Siento que han pasado entre nosotros un millón de años. Que más que
ver si estoy haciendo lo correcto o no, veo cada una de las estrellas
como posibles tropiezos en mi vida. Me lo dijiste un día, mientras
estabas leyendo tu libro favorito, que el mal también termina de venir. Y
que si no estaba preparado para enfrentarlo, él sería quien me
convertiría en una especie rara de cosas sin sentido.
Perdona,
tengo que coger un poco de aliento antes de continuar escribiendo,
siento que mi pecho está por estallar al recordar cuando estabas a mi
lado, compartiendo tu sonrisa que opacaba al resto y provocaba volverse
loco por ella.
Las risas de mis vecinos se escuchan como alguna
película de Hollywood, en donde la Navidad ha llegado y con ella llegan
también los amigos, las posadas; los familiares que te preguntar si ya
tienes novio o novia, o el porqué de tu corte de pelo o el madura, ya no
eres joven de tus padres. Pero nadie sabe que la respuesta a esas
preguntas te las ha dado el mismo año que ellos nombran el mejor de
todos.
Esta fecha es colores, luces, fuegos artificiales, pero
cierta gente se viste a oscuras por dentro. Para que nadie la vea, para
brillar junto con los que ya se fueron, decirles bajito al oído que ha
sido un año duro, pero que no piensas rendirte.
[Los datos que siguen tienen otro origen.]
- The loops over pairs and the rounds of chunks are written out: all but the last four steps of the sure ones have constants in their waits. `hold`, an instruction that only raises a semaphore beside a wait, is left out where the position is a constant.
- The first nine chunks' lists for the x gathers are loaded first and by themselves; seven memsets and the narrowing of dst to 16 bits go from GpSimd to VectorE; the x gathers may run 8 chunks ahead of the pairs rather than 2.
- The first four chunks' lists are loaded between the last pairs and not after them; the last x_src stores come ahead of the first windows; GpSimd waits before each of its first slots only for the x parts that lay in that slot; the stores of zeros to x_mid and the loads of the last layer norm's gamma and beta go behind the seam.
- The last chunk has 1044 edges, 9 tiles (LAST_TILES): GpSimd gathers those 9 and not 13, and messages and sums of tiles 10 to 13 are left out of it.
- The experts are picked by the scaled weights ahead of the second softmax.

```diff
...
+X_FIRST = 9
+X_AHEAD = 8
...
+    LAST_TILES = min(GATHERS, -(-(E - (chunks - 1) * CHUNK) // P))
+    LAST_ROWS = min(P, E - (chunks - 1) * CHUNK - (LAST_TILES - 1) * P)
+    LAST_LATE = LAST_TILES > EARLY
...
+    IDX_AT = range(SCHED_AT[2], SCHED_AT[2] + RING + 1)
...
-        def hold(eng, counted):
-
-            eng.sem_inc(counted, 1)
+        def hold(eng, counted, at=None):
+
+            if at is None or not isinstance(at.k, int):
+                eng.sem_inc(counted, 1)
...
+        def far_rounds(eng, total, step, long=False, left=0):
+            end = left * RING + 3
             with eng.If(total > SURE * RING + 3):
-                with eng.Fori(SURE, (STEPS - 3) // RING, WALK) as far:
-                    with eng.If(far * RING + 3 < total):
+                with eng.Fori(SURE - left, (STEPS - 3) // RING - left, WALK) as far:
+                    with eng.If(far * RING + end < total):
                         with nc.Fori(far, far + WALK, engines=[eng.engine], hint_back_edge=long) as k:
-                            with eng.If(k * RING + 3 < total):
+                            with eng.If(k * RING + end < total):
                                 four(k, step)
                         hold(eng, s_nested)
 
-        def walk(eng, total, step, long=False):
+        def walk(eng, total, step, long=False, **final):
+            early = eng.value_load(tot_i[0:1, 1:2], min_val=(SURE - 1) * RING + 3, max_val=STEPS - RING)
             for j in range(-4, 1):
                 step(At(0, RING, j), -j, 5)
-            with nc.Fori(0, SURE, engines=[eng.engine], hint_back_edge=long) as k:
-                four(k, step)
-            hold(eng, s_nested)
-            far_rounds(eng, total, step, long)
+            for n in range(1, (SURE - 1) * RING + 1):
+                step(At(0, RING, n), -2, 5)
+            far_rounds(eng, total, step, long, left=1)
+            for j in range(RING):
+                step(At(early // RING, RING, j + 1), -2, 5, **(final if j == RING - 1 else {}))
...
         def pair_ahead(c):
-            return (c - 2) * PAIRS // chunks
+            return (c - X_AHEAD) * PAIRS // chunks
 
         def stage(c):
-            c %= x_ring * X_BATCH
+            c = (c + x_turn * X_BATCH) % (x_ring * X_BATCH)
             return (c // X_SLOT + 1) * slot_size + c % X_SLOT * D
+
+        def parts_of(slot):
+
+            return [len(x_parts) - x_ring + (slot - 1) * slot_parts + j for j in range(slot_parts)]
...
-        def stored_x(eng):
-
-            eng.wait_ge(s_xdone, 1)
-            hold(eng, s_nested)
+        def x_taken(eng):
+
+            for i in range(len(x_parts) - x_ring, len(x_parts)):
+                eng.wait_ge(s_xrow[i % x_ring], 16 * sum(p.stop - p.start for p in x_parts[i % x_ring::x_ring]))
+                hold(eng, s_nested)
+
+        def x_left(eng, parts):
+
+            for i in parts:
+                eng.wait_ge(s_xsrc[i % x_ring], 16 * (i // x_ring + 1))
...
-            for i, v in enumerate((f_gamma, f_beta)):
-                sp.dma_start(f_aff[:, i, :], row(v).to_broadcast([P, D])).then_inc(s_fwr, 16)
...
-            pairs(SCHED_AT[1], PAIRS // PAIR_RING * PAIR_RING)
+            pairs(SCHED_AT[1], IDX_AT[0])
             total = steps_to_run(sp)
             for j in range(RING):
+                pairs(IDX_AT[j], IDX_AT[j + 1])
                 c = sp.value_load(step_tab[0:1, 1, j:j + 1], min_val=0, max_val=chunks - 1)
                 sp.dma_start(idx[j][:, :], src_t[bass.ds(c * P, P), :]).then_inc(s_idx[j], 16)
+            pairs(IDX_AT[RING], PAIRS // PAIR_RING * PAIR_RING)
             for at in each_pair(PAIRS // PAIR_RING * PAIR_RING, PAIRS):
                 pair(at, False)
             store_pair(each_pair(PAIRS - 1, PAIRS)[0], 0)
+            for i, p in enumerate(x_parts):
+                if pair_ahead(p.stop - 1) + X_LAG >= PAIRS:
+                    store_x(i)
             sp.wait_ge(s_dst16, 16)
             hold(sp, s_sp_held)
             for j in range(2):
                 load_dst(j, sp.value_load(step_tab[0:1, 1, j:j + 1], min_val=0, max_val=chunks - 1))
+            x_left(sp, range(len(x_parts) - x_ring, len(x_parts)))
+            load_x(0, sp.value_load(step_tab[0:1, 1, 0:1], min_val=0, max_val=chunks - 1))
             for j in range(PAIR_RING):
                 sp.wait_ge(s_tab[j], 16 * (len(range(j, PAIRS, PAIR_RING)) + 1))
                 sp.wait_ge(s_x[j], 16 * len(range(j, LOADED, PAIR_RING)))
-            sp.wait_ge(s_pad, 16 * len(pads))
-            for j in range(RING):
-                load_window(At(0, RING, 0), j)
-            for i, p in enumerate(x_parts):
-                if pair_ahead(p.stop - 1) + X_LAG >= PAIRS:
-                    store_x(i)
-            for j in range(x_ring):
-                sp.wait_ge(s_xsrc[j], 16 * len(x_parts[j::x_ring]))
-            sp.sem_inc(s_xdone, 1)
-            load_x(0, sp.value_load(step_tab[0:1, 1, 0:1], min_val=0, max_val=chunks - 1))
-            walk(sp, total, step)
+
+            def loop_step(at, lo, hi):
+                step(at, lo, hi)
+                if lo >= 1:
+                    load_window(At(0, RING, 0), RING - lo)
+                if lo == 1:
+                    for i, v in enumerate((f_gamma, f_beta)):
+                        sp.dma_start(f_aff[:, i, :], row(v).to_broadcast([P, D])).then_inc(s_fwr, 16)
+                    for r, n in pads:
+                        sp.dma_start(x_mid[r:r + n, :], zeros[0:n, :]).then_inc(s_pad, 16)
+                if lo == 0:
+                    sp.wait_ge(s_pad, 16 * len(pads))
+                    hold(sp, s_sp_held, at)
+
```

Jamás. O mientras te
duren las fuerzas… o los motivos para seguir intentándolo.
Ya van
dos, o quizás trescientas veces en las que me he equivocado de bando y
que la casualidad más bonita fue haber sonreído al mismo tiempo con
alguien. Comprobar que algunas cosas te dejan con las alas bien fuertes y
resistentes al cambio de clima.
Igual hoy no, esta Navidad toca
pasarla a solas. A solas, porque para algunos, celebrarla con los
fantasmas de los que un día estuvieron es cosa de locos.
No sé quién da más miedo: si compartir con fantasmas o compartir con gente que está muerta.